--- THE INPUT Enclosed Below ---
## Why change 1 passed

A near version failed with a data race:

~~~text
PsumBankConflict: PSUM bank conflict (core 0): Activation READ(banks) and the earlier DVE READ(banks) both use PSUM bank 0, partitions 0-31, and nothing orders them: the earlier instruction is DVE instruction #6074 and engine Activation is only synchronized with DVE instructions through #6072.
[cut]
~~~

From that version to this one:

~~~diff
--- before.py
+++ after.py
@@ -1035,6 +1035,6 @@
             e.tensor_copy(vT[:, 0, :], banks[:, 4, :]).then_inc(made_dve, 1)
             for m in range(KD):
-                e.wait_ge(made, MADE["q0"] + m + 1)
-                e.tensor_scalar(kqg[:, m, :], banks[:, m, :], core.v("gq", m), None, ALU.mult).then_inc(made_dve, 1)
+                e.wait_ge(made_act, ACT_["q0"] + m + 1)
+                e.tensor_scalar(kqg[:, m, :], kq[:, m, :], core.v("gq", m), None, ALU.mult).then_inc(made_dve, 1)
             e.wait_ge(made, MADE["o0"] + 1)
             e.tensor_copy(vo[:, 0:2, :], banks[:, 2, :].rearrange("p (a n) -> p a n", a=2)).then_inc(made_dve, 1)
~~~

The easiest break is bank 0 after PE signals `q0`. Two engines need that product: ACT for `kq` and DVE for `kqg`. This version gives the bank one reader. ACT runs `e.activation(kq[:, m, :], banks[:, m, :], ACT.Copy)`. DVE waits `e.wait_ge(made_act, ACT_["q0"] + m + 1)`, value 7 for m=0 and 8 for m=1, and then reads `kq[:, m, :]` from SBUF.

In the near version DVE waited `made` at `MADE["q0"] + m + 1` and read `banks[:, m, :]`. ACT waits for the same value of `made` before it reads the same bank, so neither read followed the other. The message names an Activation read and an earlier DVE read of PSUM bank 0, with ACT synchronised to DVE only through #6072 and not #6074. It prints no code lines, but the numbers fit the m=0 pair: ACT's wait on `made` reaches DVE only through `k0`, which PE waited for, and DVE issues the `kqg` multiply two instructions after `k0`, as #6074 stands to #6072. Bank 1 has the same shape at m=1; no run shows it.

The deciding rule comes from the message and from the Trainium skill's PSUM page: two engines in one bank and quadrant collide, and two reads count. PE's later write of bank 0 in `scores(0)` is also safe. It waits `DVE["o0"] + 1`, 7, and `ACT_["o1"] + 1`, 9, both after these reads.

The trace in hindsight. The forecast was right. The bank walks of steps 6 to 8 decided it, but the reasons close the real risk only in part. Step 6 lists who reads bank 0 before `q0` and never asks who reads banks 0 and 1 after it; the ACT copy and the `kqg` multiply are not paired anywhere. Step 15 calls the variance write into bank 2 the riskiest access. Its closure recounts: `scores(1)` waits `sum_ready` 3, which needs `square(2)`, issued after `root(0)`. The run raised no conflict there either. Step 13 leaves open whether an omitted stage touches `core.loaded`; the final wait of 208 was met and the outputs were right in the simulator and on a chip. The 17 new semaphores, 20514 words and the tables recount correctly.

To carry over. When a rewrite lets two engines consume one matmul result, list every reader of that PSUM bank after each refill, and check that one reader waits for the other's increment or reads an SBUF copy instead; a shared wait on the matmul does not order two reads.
--- End of Enclosed THE INPUT ---
## WHAT YOU HAVE TO DO
From the listing, reproduce every line where the word "None" is present.

## WRITTEN ANSWER
-                e.tensor_scalar(kqg[:, m, :], banks[:, m, :], core.v("gq", m), None, ALU.mult).then_inc(made_dve, 1)
+                e.tensor_scalar(kqg[:, m, :], kq[:, m, :], core.v("gq", m), None, ALU.mult).then_inc(made_dve, 1)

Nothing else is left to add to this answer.